Page | 1
Maintenance Best Practices for Adaptec RAID Solutions
Note
: This document is intended to provide insight into the best practices for routine maintenance of Adaptec
RAID systems. These maintenance best practices are recommended to all Adaptec RAID customers to help avoid
data loss, maintain data integrity and minimize downtime. The use of these practices will ensure a better
customer experience through maintaining the integrity of data and minimizing the costs of downtime.
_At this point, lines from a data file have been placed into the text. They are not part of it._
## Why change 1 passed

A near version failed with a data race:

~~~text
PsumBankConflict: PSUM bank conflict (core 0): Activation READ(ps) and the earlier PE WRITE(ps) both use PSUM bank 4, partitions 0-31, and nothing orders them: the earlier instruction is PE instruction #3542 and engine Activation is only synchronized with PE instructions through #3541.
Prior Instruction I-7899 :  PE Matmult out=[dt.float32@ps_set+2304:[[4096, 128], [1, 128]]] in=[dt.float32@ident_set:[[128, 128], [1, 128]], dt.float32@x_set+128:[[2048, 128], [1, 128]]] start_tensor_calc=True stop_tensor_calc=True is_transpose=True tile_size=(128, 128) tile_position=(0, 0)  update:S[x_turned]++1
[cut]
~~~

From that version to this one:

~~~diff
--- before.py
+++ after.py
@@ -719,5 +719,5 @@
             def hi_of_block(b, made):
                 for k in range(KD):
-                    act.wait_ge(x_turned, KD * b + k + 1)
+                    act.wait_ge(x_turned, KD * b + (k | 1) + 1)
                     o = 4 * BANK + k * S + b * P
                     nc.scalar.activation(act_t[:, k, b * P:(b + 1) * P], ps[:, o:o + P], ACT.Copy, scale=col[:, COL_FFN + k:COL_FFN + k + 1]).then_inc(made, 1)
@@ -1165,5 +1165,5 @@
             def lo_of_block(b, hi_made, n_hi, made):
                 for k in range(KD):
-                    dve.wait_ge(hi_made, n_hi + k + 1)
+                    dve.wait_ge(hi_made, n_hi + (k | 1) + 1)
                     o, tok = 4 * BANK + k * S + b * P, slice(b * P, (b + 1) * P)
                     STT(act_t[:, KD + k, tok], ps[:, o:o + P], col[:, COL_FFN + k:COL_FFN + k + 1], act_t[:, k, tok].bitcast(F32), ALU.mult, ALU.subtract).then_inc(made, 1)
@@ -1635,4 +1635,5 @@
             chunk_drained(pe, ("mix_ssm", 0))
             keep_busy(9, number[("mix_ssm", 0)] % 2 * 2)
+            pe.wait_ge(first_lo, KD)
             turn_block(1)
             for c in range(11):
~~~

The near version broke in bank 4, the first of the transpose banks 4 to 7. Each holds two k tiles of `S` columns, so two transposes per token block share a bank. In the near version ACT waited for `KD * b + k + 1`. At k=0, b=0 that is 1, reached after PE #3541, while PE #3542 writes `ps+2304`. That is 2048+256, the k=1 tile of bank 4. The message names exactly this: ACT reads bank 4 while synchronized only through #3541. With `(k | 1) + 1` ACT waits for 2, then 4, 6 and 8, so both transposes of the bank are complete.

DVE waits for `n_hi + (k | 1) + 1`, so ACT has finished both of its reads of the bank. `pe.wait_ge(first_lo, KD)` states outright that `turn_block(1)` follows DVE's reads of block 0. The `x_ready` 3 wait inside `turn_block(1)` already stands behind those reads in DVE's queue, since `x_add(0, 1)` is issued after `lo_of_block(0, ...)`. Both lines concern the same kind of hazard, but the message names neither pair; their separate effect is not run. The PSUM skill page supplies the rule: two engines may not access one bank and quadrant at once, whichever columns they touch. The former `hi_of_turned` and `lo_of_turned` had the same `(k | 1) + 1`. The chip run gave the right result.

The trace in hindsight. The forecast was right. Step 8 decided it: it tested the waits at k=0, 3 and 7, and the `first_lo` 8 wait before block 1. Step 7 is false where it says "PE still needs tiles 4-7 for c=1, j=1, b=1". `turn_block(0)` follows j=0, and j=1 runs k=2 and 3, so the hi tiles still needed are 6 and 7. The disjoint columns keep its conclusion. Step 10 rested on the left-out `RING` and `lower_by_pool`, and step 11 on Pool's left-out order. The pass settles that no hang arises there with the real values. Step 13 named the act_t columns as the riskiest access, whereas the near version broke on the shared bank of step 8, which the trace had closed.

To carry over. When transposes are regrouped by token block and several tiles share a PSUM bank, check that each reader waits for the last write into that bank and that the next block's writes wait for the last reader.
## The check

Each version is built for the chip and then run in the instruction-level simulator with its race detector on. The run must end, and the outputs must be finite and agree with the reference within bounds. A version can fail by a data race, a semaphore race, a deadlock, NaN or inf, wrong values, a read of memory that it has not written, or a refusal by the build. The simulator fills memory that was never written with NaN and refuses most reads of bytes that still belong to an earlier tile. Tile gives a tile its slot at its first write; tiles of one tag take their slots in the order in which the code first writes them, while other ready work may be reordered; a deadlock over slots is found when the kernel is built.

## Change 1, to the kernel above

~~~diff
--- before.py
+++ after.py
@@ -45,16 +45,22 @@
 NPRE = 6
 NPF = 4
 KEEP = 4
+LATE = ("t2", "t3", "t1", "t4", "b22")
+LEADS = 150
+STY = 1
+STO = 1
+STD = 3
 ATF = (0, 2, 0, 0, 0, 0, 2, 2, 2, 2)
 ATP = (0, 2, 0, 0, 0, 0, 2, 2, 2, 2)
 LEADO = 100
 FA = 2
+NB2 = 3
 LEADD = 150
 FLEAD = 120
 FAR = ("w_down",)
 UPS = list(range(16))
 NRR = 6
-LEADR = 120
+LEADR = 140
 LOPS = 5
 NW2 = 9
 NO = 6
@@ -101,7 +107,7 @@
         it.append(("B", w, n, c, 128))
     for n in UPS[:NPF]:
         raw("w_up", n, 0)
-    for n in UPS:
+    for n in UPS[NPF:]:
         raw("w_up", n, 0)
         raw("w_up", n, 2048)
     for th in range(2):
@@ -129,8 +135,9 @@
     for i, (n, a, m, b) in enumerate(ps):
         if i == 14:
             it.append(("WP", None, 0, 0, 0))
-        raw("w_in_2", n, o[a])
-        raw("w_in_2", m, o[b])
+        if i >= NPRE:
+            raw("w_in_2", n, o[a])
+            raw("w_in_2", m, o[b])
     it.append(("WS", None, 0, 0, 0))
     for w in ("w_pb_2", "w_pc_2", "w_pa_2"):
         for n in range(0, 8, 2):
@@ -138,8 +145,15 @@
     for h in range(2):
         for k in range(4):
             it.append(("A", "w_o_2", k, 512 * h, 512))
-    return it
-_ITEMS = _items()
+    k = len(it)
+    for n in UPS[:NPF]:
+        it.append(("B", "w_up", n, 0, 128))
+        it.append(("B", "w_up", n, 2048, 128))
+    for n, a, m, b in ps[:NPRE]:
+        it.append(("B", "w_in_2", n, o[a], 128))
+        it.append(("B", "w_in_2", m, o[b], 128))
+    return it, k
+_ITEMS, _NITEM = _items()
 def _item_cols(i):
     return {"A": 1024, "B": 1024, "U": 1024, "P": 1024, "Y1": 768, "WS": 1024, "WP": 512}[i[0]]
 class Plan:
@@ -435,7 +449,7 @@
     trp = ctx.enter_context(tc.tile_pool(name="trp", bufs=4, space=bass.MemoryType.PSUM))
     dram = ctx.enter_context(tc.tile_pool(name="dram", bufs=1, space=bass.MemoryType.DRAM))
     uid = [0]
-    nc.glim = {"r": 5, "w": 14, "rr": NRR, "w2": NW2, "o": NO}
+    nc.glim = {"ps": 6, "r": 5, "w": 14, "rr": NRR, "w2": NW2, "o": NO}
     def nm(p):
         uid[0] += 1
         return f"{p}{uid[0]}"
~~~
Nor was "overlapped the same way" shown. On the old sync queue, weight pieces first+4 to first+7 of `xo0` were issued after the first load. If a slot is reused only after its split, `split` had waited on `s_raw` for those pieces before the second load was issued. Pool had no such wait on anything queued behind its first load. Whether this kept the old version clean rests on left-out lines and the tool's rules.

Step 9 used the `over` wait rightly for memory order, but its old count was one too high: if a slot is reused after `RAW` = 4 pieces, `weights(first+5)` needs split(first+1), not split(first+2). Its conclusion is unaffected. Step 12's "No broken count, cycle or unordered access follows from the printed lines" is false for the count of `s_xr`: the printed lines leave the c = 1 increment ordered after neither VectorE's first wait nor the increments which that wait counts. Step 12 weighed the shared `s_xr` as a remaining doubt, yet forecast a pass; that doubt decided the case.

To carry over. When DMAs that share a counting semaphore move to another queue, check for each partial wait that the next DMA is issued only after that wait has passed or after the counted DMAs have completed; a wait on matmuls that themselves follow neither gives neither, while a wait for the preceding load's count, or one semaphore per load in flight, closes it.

It is important to understand both the benefits of RAID and its limitations. Many RAID users tend to be
complacent with maintenance and backups due to the common misconception that their data is foolproof and
invulnerable.
RAID is the most common method of data protection and most companies rely on the redundancy provided by
RAID at various levels to protect them from disk drive failures. RAID’s ability to protect data has become
increasingly challenging with the exponential increase in drive capacities and the increased use of less reliable
drives.
RAID cannot protect data against virus attack, human error, data deletion, or natural or unnatural disaster. RAID
cannot protect data beyond its advertised disk drive redundancy (for RAID-1, RAID-10, and RAID-5 one drive
failure, for RAID-6 two drive failures, for example). Adaptec Technical Support often sees cases where an array is
in a degraded state for a longer period of time and data loss then occurs when a further drive finally fails. The
best RAID controller cannot help in this situation. In addition to timely maintenance, periodic backup still
remains one of the most critical practices in data operations.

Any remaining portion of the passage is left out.